Thereafter, the control circuit 36 controls the electric power supply to the switch control valve 31 to change each communicating one of the pump passage 75 and the drain passages 76, 77, which is communicated with the corresponding one of the advancing passage 73 and the retarding passage 74, thereby adjusting the valve timing. Now, the valve timing control operation will be described in detail.

First, the valve timing advancing operation for advancing the valve timing will be described. In the case where the accelerator of the internal combustion engine is in an off state or in the case where a predetermined operational condition, which indicates a low/middle speed high load operational state of the internal combustion engine that requires the output torque, is satisfied, the control circuit 36 controls the drive current supplied to the switch control valve 31 to a value smaller than the reference value Ib. In this way, the advancing passage 73 is communicated with the pump passage 75, and the retarding passage 74 is communicated with the drain passage 76. Therefore, the oil discharged from the oil pump 4 is supplied to the respective advancing chambers 51-54 through the pump passage 75 and the advancing passages 73, 71, 61-64. Furthermore, at this time, the oil in the respective retarding chambers 55-58 is drained to the oil tank 5 through the retarding passages 65-68, 72, 74 and the drain passage 76. In this way, the pressure of the oil is applied to the vanes 14b-14e, which face the advancing chambers 51-54, respectively, thereby generating the rotational torque Tv, which drives the vane rotor 14 to rotate the same relative to the housing 18 in the advancing direction X. As a result, the engine phase of the camshaft 2 relative to the crankshaft and thereby the valve timing is advanced.

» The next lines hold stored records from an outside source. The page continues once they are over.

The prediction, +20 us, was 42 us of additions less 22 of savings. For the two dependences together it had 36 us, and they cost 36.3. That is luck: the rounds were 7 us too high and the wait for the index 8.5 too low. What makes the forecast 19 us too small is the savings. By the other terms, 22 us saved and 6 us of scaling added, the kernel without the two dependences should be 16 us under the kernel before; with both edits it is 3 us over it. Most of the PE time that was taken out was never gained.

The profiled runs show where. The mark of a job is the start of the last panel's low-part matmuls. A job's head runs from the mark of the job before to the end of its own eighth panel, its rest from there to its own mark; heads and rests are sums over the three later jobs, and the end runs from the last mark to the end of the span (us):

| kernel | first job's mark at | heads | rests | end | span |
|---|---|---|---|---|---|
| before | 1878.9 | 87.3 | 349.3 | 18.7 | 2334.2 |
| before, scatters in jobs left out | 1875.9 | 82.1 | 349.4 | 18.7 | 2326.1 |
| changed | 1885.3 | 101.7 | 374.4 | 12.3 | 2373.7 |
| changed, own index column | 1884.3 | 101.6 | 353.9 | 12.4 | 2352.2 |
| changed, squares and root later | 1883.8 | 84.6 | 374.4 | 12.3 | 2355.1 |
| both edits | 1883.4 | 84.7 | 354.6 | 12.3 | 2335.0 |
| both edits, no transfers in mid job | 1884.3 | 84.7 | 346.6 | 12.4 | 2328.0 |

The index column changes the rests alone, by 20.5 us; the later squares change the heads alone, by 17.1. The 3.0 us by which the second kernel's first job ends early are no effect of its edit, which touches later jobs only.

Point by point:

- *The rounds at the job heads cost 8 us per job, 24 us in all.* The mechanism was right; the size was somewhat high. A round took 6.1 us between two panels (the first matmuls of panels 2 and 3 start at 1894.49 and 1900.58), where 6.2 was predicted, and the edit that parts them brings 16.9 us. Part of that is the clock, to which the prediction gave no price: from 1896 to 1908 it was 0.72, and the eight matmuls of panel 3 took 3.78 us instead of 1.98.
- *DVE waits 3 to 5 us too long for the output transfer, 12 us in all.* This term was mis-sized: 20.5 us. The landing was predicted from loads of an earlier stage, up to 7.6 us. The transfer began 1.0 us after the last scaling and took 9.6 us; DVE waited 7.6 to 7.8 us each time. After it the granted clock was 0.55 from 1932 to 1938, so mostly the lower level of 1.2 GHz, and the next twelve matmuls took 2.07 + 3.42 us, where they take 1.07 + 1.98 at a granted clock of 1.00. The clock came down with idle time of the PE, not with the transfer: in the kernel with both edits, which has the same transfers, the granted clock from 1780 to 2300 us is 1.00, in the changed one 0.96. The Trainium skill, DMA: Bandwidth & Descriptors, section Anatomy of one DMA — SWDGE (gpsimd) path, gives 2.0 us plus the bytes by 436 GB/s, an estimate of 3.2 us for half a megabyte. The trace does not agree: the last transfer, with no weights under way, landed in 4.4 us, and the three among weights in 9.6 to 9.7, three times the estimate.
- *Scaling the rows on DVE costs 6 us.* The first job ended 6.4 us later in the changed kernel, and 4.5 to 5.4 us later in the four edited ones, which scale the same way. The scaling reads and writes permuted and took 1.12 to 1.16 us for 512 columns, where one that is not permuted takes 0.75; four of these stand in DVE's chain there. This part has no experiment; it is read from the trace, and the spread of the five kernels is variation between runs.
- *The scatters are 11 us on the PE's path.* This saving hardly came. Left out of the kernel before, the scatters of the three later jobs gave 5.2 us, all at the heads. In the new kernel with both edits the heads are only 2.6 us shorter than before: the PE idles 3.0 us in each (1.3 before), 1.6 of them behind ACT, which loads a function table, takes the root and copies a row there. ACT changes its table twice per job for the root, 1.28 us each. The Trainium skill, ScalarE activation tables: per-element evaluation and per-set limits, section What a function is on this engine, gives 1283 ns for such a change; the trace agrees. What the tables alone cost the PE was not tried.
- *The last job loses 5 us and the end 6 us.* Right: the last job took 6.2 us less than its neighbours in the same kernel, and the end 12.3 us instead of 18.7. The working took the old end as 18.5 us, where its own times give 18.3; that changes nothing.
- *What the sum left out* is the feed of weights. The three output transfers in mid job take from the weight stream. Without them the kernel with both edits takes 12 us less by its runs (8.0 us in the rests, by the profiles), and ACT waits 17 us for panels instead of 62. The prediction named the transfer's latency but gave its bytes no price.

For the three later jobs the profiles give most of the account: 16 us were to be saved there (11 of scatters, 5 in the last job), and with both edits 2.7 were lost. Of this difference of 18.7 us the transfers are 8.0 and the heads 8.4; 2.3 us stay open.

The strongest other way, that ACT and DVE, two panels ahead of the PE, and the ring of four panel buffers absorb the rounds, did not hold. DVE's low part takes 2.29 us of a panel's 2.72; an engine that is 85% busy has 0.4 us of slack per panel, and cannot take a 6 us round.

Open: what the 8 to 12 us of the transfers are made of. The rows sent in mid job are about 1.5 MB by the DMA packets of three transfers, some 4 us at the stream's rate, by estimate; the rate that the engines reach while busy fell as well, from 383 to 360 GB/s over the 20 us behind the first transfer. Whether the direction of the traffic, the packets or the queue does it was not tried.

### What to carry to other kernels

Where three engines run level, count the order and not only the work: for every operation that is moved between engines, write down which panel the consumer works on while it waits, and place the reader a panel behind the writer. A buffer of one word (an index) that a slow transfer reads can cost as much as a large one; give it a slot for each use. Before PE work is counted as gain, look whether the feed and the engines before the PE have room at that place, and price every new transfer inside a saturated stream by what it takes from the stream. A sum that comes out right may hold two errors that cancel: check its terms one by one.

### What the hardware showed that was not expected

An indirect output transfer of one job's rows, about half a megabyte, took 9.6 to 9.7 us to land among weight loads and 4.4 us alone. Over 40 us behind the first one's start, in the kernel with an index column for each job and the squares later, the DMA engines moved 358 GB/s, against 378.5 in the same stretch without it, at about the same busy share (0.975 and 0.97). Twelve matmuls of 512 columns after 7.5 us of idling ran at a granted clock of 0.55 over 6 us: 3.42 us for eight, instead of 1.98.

Next, the valve timing retarding operation for retarding the valve timing will be described. In the case where a predetermined operational condition, which indicates a normal operational state where the internal combustion engine is driven with a light load, is satisfied, the control circuit 36 controls the drive current supplied to the switch control valve 31 to a value larger than the reference value Ib. Thereby, the retarding passage 74 is communicated with the pump passage 75, and the advancing passage 73 is communicated with the drain passage 77. Thus, the oil, which is discharged from the oil pump 4, is supplied to the respective retarding chambers 55-58 through the pump passage 75 and the retarding passages 74, 72, 65-68. Furthermore, at this time, the oil in the respective advancing chambers 51-54 is drained to the oil tank 5 through the advancing passages 61-64, 71, 73 and the drain passage 77. In this way, the pressure of the oil is applied to the vanes 14b-14e, which face the retarding chambers 55-58, respectively, thereby generating the rotational torque Tv, which drives the vane rotor 14 to rotate the same relative to the housing 18 in the retarding direction Y. As a result, the engine phase of the camshaft 2 relative to the crankshaft and thereby the valve timing is retarded.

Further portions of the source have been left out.